[Source material Boundary: Start]

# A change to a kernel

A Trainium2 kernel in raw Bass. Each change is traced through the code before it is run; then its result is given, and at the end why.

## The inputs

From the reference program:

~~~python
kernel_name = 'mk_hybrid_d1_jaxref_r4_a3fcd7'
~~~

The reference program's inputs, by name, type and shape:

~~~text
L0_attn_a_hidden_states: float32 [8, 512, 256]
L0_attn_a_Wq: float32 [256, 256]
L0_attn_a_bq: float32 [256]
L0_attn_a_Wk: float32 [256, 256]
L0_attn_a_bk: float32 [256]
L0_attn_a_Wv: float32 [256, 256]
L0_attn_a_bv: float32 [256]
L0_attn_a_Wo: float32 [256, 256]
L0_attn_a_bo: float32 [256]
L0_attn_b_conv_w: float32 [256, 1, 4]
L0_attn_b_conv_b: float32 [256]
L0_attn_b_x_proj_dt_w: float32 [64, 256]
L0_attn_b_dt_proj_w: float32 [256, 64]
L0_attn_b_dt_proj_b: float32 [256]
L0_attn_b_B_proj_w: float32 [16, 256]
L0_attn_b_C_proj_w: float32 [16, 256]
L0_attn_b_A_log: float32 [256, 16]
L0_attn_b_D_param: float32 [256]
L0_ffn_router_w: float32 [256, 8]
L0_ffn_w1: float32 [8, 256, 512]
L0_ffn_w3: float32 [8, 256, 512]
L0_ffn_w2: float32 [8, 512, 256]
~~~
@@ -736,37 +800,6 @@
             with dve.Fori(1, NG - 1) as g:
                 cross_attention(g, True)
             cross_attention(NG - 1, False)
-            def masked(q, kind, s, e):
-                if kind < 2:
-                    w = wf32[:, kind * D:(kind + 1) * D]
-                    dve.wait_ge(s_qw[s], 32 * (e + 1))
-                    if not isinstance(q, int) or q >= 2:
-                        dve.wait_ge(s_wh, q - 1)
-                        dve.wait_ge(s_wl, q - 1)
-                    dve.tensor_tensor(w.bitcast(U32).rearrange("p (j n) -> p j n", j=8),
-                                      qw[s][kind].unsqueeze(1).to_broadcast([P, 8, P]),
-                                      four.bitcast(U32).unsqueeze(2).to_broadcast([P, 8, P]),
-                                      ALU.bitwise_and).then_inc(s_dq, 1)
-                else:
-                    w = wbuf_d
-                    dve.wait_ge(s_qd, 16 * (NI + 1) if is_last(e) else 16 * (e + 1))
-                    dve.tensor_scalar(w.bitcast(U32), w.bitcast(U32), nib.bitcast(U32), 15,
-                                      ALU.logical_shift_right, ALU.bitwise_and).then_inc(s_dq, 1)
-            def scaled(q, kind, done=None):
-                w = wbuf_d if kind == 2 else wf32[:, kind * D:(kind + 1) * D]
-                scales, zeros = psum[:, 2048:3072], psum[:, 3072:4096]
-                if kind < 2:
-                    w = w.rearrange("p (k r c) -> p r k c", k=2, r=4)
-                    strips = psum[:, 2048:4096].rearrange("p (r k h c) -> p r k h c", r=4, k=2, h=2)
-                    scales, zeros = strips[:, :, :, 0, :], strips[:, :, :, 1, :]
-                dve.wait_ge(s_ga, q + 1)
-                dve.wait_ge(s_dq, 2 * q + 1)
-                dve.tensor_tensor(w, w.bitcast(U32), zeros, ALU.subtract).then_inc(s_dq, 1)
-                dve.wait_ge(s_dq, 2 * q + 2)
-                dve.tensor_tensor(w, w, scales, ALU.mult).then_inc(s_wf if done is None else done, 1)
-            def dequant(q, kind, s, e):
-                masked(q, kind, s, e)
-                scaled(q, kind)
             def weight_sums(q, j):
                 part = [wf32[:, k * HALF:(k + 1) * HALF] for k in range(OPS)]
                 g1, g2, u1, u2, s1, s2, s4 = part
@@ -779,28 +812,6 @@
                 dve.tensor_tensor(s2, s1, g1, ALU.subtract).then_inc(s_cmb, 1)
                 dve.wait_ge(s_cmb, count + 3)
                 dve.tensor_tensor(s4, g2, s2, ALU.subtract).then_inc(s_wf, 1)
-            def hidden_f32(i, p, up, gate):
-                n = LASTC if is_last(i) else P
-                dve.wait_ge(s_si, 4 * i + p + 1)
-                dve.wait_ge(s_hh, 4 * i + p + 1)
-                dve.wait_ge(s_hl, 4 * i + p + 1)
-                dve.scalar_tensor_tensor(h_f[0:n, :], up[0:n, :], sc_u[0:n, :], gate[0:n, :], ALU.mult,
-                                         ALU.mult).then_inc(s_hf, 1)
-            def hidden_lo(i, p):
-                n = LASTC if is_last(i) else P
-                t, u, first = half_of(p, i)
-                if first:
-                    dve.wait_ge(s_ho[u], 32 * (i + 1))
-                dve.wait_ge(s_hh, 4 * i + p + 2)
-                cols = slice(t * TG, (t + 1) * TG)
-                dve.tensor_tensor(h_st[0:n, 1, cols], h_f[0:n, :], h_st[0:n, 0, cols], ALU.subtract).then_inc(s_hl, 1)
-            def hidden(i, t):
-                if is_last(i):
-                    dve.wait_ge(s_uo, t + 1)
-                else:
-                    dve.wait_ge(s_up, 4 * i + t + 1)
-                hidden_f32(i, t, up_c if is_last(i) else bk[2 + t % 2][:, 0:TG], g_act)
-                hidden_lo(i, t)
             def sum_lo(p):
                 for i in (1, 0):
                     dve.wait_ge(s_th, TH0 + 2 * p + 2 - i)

[Source material Boundary: End]

* **Task prompt**: Nothing but a number is expected: the count of lines in the data that include the word "program".

* **Task response**: 2